WORK INSTRUCTIONS:
Count the lines below that include the word "transpose" and write that number alone.

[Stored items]
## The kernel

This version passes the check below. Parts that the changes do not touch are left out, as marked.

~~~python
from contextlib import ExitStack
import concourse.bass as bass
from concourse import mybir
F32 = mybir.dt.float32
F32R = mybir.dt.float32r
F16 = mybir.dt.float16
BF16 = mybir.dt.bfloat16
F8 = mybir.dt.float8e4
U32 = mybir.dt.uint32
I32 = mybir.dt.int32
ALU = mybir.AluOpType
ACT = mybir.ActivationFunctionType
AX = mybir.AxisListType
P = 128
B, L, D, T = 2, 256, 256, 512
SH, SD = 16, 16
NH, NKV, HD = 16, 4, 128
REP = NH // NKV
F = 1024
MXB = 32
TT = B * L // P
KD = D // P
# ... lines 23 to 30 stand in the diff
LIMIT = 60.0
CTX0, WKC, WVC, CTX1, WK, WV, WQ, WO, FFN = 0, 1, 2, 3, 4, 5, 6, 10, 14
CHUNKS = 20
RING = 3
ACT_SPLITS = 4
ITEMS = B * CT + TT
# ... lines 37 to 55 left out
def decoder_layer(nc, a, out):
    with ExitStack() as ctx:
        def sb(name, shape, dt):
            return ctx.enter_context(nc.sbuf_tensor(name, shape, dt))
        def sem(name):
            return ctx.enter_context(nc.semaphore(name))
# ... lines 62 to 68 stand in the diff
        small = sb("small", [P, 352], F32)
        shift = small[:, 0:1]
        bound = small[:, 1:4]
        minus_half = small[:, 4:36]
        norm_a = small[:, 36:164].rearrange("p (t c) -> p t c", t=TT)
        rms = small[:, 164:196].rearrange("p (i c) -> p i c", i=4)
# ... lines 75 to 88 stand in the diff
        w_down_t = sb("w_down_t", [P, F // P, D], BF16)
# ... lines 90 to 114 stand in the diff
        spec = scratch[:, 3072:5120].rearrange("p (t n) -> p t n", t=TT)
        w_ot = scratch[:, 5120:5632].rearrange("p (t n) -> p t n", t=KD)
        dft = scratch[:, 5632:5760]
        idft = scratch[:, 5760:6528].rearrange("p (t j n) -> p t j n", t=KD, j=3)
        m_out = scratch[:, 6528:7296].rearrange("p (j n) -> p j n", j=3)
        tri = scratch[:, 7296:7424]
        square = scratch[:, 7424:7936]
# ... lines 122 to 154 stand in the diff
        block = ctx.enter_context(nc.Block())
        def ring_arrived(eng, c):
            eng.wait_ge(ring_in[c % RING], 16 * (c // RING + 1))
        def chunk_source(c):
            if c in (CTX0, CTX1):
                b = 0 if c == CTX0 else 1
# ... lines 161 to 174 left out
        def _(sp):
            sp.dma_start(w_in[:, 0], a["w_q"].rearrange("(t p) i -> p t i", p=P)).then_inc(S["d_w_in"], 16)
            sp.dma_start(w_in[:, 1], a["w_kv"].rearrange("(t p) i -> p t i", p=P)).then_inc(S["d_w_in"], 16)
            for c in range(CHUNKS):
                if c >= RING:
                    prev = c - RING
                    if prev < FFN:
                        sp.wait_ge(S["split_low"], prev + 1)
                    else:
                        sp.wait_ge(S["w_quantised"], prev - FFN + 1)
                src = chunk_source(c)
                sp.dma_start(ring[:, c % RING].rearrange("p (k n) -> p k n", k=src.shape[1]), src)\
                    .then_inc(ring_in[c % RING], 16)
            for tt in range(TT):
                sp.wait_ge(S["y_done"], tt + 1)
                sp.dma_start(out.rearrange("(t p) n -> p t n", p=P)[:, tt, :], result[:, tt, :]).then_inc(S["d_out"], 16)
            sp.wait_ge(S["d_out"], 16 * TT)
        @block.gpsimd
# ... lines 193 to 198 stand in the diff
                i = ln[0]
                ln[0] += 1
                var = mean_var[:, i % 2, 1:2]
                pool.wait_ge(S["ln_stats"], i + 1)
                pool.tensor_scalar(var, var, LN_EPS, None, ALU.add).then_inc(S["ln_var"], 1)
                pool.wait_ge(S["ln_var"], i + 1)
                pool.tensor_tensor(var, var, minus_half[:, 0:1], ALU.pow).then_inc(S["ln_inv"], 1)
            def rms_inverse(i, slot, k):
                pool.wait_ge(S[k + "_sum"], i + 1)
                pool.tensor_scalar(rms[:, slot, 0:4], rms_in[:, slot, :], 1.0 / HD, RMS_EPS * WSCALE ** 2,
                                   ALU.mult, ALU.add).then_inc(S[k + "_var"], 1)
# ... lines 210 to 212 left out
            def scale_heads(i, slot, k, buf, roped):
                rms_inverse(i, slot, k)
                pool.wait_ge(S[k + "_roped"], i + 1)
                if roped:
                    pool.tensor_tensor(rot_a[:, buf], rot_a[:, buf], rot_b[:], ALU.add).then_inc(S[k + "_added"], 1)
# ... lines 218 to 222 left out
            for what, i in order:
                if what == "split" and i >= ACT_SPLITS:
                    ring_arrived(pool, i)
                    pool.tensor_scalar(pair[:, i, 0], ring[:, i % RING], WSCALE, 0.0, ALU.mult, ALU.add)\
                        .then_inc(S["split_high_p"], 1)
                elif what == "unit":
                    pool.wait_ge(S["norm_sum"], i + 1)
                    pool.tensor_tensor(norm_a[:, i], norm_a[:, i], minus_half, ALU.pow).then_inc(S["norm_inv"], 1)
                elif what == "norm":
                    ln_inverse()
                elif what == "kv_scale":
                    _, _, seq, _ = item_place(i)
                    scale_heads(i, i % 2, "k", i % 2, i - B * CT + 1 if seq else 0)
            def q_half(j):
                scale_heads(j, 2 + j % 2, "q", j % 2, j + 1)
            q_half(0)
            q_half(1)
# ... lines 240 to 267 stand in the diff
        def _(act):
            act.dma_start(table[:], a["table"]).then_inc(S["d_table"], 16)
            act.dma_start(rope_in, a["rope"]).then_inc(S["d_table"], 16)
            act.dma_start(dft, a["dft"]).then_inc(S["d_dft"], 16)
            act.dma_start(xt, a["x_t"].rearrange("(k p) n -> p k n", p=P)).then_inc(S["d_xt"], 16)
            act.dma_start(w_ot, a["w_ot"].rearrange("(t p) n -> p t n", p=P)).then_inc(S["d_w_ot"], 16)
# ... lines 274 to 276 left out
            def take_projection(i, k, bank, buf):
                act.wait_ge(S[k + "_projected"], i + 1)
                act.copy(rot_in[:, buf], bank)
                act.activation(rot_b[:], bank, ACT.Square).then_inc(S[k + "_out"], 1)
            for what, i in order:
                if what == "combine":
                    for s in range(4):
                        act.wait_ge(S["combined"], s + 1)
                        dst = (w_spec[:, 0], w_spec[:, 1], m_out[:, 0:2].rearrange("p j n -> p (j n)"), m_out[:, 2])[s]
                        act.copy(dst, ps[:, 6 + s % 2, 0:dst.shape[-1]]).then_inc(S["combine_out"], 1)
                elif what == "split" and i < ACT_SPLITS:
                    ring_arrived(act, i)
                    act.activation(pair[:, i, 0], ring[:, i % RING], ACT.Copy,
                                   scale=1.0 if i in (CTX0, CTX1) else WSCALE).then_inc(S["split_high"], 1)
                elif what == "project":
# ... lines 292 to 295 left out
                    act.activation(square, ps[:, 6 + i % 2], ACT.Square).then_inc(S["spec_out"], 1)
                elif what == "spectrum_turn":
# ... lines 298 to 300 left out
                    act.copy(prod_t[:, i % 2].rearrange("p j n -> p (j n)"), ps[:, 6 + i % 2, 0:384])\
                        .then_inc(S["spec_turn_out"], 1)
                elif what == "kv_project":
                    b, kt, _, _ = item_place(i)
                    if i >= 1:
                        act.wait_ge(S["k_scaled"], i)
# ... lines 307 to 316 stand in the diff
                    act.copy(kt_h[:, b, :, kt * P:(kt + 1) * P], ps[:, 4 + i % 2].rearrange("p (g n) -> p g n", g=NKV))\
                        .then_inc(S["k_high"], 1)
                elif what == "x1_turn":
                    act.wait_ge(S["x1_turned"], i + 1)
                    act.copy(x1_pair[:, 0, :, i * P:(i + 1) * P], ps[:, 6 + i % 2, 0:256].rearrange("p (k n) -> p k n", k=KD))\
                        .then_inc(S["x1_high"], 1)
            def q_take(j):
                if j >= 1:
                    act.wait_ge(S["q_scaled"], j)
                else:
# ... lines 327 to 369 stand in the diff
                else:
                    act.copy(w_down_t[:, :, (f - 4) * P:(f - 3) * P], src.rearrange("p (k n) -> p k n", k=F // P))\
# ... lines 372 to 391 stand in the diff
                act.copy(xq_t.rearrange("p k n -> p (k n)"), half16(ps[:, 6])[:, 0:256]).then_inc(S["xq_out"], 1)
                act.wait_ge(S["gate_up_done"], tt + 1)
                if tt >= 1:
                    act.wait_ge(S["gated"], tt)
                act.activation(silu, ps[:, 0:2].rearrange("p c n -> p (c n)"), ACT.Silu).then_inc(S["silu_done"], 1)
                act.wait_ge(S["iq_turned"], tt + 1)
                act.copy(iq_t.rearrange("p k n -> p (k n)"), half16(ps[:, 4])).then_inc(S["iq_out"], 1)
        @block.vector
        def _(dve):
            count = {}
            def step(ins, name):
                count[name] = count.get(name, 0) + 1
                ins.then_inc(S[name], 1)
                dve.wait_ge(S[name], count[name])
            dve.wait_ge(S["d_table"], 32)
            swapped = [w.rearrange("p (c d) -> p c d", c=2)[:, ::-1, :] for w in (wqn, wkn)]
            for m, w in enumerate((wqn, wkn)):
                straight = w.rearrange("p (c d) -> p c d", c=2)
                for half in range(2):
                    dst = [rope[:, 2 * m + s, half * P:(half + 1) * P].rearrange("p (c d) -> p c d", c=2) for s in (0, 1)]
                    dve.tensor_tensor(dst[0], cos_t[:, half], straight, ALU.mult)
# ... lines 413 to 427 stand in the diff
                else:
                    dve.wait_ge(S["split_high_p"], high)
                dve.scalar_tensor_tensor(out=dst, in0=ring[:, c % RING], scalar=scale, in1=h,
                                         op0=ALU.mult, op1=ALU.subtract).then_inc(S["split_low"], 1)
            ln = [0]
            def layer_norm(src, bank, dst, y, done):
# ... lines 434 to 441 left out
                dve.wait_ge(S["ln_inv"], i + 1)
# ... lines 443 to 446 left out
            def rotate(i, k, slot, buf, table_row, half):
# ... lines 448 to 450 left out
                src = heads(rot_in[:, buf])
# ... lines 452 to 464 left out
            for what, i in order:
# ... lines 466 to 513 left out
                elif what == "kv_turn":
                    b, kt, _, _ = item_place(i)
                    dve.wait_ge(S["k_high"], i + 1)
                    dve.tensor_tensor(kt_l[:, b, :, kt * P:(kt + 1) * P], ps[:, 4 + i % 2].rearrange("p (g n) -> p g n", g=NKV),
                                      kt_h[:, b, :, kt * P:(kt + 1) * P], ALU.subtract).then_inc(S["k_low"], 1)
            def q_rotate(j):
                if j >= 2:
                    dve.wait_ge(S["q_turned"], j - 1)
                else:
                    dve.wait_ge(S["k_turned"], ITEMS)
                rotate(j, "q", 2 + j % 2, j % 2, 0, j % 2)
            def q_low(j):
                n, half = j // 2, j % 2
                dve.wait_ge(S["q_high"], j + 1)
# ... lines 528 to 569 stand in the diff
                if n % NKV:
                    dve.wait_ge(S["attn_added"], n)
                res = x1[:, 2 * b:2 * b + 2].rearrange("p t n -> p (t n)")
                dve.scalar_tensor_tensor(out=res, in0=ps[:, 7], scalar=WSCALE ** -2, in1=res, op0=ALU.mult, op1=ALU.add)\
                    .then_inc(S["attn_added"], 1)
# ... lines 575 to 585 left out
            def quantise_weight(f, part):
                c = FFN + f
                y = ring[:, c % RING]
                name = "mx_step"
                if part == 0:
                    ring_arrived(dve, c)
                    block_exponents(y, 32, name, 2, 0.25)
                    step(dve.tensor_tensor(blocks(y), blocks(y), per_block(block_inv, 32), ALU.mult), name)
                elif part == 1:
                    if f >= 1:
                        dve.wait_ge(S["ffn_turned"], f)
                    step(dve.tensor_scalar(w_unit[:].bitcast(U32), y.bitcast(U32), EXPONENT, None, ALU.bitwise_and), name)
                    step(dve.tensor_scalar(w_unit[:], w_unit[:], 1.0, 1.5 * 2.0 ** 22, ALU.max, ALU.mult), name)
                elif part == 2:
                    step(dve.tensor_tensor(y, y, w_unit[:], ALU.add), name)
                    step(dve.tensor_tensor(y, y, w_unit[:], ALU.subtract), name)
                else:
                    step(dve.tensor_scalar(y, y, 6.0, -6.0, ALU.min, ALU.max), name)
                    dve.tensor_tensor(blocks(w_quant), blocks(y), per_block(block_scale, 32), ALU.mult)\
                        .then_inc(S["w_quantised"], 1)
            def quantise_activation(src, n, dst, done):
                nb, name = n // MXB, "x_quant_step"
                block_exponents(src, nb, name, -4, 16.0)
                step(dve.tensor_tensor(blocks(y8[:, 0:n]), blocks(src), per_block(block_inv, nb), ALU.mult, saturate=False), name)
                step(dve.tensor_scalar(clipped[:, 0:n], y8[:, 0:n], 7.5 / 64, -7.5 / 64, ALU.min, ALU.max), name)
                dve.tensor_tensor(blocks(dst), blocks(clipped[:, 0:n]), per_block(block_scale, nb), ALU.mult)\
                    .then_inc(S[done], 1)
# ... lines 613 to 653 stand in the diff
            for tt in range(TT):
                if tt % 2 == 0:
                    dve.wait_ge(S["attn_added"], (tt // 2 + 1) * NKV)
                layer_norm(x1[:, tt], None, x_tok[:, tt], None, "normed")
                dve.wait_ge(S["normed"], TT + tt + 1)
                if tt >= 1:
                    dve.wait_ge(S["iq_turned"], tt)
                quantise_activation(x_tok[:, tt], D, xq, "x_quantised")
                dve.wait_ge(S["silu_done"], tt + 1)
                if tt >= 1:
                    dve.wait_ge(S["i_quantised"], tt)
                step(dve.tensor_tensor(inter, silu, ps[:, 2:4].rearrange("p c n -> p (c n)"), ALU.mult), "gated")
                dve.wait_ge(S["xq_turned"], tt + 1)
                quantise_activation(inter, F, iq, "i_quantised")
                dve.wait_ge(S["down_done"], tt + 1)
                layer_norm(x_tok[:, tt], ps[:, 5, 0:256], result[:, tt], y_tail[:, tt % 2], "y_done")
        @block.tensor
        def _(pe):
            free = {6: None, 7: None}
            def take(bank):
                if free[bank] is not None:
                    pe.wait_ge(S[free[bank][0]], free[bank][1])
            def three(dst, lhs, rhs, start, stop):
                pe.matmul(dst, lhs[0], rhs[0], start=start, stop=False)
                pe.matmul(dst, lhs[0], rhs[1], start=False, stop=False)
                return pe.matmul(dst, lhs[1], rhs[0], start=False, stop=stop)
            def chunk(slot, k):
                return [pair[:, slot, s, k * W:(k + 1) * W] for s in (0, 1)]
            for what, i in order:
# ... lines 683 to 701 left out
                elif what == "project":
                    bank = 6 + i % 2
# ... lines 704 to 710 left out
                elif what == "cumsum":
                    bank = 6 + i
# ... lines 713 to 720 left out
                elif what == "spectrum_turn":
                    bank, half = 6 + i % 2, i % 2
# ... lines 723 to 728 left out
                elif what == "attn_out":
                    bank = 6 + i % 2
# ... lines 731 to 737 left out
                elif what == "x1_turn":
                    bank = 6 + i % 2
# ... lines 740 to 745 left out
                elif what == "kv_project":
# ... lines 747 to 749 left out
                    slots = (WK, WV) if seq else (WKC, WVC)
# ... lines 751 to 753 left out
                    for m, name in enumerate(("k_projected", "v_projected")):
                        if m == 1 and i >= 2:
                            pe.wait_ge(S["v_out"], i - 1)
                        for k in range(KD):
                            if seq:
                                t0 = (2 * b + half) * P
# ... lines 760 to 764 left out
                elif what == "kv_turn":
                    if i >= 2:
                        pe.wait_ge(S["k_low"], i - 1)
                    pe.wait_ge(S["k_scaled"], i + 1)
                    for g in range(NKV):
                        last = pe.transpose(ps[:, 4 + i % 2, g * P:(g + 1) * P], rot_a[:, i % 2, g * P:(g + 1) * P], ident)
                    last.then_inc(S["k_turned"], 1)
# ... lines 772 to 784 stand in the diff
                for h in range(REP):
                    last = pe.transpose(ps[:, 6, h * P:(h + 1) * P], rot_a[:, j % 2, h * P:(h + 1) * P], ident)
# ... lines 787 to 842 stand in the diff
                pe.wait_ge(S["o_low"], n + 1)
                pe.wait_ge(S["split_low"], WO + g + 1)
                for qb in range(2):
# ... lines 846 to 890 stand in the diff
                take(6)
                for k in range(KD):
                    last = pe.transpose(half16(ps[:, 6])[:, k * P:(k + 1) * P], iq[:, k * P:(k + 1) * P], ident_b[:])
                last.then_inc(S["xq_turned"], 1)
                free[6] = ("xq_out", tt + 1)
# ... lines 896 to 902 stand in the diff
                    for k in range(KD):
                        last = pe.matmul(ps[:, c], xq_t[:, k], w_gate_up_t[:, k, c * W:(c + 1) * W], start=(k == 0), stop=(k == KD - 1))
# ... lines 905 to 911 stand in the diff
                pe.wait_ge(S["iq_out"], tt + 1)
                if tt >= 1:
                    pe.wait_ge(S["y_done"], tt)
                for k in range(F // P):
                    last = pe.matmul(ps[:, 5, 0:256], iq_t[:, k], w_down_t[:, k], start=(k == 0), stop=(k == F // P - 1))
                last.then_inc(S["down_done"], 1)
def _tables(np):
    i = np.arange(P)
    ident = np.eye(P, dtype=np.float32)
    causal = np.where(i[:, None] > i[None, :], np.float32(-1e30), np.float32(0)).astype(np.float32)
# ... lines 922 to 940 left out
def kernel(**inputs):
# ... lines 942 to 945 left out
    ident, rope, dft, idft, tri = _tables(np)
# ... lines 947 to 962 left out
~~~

RESPONSE TO THE TASK:
3